Consider application-specific recall ranges. When the deployment scenario has known precision or recall requirements, restrict the AP calculation to the relevant portion of the curve.
Average precision is implemented in all major machine learning libraries.
| Library | Function / Class | Notes |
|---|---|---|
| scikit-learn | sklearn.metrics.average_precision_score | Non-interpolated AP; supports binary and multilabel |
| scikit-learn | sklearn.metrics.precision_recall_curve | Returns raw precision-recall pairs for custom AP computation |
| COCO API (pycocotools) | COCOeval | All-point interpolation with 101 recall thresholds |
| PyTorch (TorchMetrics) | torchmetrics.detection.MeanAveragePrecision | Supports VOC and COCO evaluation protocols |
| TensorFlow Object Detection API | object_detection.metrics | COCO-compatible evaluation |
| trec_eval | Command-line tool | Standard TREC evaluation with multiple AP variants |
| Detectron2 | COCOEvaluator | COCO-style evaluation for detection and segmentation |
from sklearn.metrics import average_precision_score, precision_recall_curve
import matplotlib.pyplot as plt
# Binary classification example
y_true = [0, 0, 1, 1, 0, 1, 0, 0, 1, 1]
y_scores = [0.1, 0.35, 0.4, 0.8, 0.25, 0.65, 0.3, 0.15, 0.55, 0.9]
ap = average_precision_score(y_true, y_scores)
print(f"Average Precision: {ap:.4f}")
# Plot precision-recall curve
precision, recall, thresholds = precision_recall_curve(y_true, y_scores)
plt.plot(recall, precision, marker='.')
plt.xlabel('Recall')
plt.ylabel('Precision')
plt.title(f'Precision-Recall Curve (AP = {ap:.4f})')
plt.show()
from pycocotools.coco import COCO
from pycocotools.cocoeval import COCOeval
# Load ground truth and detections
coco_gt = COCO('annotations/instances_val2017.json')
coco_dt = coco_gt.loadRes('detections_val2017.json')
# Run COCO evaluation
coco_eval = COCOeval(coco_gt, coco_dt, 'bbox')
coco_eval.evaluate()
coco_eval.accumulate()
coco_eval.summarize()
# Prints AP@[0.50:0.95], AP@0.50, AP@0.75, and size-specific metrics
Imagine you have a big basket of balls.

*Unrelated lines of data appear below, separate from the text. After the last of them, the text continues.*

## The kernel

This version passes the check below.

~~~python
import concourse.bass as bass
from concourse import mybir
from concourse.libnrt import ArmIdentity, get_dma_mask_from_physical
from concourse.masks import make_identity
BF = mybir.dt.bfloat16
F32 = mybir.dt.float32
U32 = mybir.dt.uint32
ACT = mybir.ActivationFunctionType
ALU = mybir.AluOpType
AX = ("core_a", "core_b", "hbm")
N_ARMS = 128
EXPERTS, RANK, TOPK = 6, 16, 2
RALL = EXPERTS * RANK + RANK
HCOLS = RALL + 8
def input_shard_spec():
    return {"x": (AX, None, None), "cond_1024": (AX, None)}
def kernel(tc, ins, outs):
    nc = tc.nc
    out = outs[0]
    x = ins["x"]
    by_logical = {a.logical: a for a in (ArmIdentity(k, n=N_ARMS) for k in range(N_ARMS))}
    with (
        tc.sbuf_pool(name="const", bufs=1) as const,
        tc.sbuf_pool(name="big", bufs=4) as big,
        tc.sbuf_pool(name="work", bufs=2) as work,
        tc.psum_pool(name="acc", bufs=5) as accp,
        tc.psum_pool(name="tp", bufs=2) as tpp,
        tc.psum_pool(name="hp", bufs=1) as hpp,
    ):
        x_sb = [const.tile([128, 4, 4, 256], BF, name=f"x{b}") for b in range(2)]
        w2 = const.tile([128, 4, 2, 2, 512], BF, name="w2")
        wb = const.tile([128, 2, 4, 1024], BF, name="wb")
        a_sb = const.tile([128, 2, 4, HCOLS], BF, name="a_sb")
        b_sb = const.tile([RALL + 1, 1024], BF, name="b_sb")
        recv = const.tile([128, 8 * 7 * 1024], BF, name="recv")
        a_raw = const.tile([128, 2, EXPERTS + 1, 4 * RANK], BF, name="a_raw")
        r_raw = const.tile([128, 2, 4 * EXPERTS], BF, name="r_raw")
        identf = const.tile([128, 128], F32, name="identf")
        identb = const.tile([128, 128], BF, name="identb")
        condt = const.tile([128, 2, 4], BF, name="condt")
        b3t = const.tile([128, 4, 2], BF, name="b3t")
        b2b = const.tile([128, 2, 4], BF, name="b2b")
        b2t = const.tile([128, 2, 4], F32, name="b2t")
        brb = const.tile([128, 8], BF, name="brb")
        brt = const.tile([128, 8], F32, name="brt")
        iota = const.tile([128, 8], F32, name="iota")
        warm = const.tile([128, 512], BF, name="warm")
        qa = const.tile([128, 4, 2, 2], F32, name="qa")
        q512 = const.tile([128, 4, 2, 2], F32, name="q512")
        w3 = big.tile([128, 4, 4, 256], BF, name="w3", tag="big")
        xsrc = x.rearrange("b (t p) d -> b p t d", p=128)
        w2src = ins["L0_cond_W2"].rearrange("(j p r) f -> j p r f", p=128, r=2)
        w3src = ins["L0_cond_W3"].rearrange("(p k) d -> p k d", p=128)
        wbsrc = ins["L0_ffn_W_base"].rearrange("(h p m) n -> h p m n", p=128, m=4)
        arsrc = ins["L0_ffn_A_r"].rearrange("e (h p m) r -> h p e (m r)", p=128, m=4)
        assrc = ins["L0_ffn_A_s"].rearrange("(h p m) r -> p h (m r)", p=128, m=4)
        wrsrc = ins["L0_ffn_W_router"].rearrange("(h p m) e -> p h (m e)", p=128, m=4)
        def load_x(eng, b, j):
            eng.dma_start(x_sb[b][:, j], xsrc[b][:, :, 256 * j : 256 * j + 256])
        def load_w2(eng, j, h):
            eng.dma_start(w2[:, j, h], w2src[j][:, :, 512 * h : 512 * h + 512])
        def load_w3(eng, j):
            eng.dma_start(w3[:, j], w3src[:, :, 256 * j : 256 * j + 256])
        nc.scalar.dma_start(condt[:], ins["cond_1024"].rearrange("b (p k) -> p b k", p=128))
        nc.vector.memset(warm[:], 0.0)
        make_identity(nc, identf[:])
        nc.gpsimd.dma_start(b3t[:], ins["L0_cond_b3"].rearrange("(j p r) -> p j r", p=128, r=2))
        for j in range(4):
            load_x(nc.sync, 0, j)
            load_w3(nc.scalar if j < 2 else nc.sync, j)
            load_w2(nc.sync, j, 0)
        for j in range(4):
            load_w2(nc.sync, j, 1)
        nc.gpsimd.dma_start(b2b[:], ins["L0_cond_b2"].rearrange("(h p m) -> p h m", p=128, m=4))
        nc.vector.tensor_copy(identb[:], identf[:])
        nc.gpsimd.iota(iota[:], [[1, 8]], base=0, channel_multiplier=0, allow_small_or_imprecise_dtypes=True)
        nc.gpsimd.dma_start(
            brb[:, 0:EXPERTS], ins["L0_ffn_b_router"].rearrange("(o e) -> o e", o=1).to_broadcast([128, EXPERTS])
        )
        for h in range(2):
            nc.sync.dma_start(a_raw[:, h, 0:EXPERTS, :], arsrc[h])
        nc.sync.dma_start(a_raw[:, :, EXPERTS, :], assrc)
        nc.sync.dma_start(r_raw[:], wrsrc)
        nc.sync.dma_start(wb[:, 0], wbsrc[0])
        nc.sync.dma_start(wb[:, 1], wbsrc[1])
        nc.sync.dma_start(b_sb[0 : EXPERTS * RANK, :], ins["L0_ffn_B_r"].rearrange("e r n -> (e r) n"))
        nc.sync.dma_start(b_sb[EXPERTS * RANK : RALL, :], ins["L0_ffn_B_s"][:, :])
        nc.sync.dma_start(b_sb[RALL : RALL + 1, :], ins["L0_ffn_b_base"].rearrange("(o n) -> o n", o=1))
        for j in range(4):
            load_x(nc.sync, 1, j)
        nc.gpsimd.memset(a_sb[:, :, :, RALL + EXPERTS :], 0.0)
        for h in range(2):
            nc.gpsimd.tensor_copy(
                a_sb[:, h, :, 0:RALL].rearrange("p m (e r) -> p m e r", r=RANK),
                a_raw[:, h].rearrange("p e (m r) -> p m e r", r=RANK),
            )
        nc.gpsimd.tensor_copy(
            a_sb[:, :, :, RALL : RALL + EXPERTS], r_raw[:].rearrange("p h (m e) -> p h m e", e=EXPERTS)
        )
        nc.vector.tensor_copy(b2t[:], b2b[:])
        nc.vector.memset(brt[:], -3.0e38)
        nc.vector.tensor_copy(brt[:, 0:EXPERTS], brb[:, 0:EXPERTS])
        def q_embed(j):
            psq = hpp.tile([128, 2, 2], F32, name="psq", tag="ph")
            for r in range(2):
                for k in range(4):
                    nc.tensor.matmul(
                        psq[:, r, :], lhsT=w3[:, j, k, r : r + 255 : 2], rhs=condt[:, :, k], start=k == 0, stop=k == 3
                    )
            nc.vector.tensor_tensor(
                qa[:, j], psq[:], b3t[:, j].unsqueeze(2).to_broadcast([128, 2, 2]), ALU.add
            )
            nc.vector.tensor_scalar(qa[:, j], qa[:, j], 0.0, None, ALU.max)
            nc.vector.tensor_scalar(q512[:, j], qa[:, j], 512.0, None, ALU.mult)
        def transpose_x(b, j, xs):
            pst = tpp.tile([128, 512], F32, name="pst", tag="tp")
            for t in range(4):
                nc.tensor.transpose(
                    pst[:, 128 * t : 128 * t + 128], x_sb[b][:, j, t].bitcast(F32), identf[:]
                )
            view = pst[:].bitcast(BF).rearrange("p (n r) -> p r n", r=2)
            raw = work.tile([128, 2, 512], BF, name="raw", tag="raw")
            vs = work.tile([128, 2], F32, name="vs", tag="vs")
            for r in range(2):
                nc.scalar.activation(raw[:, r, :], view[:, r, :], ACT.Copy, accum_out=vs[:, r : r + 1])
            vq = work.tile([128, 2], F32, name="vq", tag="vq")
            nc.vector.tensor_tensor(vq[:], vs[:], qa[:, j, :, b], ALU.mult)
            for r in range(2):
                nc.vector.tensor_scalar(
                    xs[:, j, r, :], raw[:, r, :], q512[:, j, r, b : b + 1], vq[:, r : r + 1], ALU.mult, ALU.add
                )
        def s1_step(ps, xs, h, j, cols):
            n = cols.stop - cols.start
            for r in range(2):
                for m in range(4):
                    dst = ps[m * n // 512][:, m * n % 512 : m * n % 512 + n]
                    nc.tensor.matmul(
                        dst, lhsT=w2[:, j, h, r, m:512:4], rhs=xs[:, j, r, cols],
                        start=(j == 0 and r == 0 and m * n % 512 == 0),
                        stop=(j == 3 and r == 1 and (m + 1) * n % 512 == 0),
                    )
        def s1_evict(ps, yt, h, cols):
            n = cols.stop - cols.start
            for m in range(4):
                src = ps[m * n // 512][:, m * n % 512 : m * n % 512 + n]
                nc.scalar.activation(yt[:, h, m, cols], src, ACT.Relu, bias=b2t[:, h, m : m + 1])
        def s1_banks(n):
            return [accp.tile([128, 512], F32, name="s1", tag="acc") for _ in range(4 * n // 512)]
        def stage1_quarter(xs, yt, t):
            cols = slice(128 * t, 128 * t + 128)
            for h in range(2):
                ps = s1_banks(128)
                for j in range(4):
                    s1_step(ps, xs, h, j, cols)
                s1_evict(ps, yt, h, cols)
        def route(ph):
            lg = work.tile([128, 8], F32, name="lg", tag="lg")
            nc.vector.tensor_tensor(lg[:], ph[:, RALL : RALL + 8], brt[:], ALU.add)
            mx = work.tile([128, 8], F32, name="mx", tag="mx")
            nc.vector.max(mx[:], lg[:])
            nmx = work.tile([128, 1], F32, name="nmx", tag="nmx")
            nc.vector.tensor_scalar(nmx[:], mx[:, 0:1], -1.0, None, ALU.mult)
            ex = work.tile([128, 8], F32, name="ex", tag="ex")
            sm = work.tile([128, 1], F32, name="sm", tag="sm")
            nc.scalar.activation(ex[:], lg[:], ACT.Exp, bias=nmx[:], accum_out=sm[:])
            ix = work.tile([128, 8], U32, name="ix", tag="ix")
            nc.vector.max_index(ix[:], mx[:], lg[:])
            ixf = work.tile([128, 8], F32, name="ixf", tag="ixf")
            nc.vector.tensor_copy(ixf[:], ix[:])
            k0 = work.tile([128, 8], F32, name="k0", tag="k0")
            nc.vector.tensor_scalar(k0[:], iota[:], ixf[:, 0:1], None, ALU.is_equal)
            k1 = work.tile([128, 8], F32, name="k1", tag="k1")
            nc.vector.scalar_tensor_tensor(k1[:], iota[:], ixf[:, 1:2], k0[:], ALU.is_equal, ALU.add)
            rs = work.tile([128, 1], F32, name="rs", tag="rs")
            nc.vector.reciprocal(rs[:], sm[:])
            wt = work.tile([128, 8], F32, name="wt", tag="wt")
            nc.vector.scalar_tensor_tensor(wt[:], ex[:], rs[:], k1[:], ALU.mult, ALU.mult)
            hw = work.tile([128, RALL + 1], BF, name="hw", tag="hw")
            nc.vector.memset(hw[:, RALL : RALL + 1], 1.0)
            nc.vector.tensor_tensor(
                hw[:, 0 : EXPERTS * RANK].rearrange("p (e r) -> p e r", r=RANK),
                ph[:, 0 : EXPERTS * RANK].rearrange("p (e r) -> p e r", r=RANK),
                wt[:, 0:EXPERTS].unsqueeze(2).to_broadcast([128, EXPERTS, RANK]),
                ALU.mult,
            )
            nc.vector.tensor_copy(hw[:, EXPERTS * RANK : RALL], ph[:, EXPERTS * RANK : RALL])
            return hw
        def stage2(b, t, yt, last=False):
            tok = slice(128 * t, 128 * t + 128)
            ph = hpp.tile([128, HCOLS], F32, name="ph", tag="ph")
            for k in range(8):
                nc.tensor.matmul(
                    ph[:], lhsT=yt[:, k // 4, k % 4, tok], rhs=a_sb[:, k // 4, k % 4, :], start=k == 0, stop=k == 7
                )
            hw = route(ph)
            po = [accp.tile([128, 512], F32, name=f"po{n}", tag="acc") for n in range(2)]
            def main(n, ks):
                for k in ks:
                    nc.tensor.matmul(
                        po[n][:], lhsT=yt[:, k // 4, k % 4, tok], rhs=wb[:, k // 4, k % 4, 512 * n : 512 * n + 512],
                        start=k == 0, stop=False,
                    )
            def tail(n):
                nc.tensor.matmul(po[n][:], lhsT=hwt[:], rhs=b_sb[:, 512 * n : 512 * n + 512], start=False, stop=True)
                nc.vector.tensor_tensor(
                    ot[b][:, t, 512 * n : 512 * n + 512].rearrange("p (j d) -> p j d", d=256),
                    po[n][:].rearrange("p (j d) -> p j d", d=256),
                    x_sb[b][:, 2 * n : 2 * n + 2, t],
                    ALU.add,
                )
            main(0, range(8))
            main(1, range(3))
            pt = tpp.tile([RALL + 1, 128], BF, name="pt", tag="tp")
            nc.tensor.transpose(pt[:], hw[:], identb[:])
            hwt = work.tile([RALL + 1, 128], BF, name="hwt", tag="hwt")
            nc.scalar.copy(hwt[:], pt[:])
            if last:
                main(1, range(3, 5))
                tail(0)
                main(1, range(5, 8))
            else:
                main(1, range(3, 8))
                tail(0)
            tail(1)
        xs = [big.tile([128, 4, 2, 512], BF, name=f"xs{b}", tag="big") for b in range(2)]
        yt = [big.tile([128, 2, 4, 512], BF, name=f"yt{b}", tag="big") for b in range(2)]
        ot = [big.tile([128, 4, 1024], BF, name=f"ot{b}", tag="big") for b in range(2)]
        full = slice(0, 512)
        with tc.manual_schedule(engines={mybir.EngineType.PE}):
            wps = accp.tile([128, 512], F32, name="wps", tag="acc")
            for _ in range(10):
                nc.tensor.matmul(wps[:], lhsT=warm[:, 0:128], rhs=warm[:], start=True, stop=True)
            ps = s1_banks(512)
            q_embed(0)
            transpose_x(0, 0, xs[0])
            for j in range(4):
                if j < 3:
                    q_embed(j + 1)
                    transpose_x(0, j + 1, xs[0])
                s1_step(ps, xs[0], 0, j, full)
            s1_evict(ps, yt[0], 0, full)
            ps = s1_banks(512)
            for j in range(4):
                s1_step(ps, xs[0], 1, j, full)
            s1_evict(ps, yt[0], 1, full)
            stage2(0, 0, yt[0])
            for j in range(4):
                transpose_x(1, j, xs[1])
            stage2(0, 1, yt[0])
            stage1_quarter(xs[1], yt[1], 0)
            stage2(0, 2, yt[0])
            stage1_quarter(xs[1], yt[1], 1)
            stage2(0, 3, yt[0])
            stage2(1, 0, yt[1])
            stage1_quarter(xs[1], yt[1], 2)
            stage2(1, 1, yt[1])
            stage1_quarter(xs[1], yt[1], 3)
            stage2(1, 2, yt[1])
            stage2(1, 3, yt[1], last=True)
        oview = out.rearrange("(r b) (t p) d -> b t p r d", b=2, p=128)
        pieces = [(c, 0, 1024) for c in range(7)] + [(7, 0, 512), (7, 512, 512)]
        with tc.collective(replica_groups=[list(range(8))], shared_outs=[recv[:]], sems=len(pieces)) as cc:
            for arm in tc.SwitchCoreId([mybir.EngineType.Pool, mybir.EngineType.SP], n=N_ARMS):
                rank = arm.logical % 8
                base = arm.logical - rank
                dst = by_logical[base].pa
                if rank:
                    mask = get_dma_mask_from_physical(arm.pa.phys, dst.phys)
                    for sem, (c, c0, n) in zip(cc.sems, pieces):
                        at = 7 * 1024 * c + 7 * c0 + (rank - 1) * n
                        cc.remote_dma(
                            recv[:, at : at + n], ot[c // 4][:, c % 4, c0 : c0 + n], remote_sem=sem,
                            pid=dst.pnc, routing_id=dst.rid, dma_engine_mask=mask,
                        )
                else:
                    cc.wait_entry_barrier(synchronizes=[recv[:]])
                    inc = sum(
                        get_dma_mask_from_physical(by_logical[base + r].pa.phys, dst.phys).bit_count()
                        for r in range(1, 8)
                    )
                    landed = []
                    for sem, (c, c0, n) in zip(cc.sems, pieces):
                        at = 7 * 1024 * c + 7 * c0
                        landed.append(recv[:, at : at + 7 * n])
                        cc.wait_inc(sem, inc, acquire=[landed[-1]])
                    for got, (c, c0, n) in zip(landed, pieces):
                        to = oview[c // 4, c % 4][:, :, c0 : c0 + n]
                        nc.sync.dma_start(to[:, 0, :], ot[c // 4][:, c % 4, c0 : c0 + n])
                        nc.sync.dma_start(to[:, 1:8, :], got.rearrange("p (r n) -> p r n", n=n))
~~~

Some are red (the ones you want to find) and most are blue (the ones you do not care about). You reach in and pull out balls one at a time, and you line them up in a row.
Every time you pull out a red ball, you check: "Out of all the balls I have pulled out so far, how many are red?" That fraction is your precision at that point.
Average precision looks at your precision every time you pull out a red ball and then takes the average of those numbers. If you pull out all the red balls first before any blue balls, your average precision is perfect (1.0). But if you pull out a bunch of blue balls before finding any red ones, your precision is low when you finally find a red ball, and your average precision goes down.
So average precision measures two things at once: did you find the red balls (recall), and did you avoid picking up blue balls along the way (precision)?